Ein guter Lehrer kann das. Indem er mit seinen Schülern möglichst oft die Heimat in alle Richtungen rund um die Stadt erläuft. Bis es nicht mehr weitergeht. Weil Straßen und Wege plötzlich gesperrt sind, die sich jenseits der Demarkationslinie aber fortsetzen, als sei nichts geschehen. Weil dort bewaffnete Männer patrouillieren, die jegliche Freundlichkeit vermissen lassen. Weil Minen den schmalen Landstrich undurchdringlich machen. Diese Heimatkunde prägt – ein Leben lang. Ein Besuch dort ist auch nach über 50 Jahren ein Stück Heimkehr, nicht zuletzt weil die heimatvertriebenen Großeltern (da ist das Wort Heimat schon wieder) dort begraben liegen. Heute ist es auch verbunden mit der Freude, dass die Grenzen von einst Geschichte sind.
Heimat ist also immer auch ein sehr politisches Thema. Und nun aktueller denn je, weil alle Parteien um eine Definition und um ihr Verhältnis zu dieser Heimat ringen. Das hat sehr viel damit zu tun, dass die Zuwanderung fremder Menschen das Land gerade verändert, was auch zu Angst und Verunsicherung führen kann.

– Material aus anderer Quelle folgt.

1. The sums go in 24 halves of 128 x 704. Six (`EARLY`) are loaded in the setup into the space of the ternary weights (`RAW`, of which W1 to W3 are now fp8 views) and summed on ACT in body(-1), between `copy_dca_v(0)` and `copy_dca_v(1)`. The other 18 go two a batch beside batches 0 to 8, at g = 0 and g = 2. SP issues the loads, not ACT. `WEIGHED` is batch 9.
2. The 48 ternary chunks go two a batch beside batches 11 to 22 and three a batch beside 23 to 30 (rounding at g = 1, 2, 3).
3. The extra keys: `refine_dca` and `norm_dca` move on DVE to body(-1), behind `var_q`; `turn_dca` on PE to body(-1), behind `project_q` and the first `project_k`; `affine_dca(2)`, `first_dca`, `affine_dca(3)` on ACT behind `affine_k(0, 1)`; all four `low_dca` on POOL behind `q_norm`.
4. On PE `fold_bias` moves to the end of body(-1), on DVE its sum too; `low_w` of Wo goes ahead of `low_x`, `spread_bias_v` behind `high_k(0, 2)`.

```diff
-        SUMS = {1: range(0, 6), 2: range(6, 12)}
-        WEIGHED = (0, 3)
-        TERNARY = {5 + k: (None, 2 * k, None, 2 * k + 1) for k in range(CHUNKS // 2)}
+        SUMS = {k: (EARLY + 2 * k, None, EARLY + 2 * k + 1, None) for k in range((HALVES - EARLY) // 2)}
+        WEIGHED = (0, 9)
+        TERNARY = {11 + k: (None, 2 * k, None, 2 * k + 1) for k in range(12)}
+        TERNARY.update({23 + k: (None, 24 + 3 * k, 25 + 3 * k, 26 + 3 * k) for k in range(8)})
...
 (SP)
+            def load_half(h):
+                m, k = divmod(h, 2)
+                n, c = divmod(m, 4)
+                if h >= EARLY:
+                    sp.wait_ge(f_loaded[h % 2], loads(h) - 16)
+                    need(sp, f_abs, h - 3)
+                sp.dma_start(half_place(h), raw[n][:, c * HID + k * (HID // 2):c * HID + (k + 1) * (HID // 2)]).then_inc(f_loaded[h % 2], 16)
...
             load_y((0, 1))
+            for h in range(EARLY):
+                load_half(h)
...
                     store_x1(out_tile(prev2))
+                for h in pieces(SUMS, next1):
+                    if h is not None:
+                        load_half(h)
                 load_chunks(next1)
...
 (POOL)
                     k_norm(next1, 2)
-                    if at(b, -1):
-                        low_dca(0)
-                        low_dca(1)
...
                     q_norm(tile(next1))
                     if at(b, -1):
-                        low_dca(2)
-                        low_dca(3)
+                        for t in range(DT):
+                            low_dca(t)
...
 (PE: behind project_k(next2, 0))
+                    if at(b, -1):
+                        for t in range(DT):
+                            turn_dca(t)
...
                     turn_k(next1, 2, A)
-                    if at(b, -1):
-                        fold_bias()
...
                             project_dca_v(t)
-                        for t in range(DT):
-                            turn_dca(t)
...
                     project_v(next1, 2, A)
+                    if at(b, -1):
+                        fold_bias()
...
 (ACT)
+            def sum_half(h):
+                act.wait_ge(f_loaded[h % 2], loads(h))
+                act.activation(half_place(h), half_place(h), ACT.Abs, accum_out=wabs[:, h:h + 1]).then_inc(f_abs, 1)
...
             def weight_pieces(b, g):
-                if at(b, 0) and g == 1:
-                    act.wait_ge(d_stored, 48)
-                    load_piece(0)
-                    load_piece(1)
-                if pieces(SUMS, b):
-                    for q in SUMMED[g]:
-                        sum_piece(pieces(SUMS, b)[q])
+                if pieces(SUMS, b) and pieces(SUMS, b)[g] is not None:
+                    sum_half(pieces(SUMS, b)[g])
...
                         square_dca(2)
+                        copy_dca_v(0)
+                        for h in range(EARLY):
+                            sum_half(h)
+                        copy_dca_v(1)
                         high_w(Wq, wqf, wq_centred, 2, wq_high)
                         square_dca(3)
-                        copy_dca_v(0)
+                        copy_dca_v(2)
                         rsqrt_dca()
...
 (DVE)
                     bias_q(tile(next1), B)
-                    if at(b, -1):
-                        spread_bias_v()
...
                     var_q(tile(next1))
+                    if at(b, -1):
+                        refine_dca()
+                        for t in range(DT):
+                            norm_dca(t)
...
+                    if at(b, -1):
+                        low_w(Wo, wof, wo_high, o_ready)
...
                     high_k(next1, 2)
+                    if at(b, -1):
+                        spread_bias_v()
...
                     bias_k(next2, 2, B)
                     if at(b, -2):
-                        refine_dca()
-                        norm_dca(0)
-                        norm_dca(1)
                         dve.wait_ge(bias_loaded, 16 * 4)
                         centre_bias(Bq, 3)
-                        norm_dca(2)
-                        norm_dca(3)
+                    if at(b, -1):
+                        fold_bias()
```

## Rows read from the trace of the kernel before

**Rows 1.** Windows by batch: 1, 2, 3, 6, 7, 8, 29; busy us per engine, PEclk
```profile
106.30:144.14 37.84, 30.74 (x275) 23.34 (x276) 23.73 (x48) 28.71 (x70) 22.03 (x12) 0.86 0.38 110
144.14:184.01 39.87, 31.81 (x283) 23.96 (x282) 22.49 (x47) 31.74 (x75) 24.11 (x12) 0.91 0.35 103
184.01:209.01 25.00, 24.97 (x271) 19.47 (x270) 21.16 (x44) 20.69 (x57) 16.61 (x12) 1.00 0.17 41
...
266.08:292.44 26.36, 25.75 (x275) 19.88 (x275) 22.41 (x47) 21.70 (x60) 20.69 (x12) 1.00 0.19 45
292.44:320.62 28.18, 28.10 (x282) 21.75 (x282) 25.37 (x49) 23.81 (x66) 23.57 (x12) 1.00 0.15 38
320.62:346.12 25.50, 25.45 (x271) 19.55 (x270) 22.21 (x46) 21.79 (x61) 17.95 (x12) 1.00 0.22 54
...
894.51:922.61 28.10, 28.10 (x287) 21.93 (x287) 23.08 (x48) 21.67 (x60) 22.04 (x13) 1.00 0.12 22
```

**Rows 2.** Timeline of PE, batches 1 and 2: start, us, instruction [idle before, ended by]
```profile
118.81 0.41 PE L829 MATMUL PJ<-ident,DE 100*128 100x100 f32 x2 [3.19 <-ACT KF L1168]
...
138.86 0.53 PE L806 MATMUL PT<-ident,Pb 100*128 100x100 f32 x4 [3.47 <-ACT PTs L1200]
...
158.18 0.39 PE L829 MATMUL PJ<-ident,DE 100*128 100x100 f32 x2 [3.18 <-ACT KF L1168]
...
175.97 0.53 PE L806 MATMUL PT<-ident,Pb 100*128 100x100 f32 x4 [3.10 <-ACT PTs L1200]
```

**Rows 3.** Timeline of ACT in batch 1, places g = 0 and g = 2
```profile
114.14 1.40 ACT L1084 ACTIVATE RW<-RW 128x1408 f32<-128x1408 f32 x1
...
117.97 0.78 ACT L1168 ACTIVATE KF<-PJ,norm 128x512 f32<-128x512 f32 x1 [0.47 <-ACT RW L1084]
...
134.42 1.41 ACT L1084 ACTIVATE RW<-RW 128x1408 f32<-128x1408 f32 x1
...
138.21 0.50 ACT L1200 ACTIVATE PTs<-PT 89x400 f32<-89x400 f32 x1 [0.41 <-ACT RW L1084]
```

Aber wo ist die Heimat wirklich? In einer Straße, in einem Dorf, in einem Stadtviertel, in einer Region, in einem Land – vermutlich umso kleinräumiger, je weiter man sich von ihr entfernt? Ist sie dort, wo ich herkomme, wo ich geboren bin? Wo ich zur Schule gegangen bin? Wo ich gerade lebe? Wo mir die Menschen am nächsten sind? Wohin ich Heimweh verspüre, ein Sehnsuchtsort? Wo die Eltern vielleicht noch leben, oder wo sie begraben sind? Wo die Familiengeschichte sich abgespielt hat oder abspielt? Wo ich verstanden werde und alles verstehe, mich im Kleinen sicher fühle? Wo ich ein Teil davon bin? Wo mir das Essen, das Bier oder der Wein am besten schme- cken? Wo ich beerdigt werden möchte? Ist die Heimat das, „was uns lieb und teuer ist“, wie es Bundeskanzlerin Angela Merkel für Deutschland im Sommer 2016 nach der großen Flüchtlingswelle formuliert hat? Jeder soll und kann Heimat für sich selbst spüren und festlegen. Heimat muss ebenso erarbeitet wie gefunden und sie muss gelebt werden. Sie lässt sich nicht verordnen. Heimat stiftet auch Identität.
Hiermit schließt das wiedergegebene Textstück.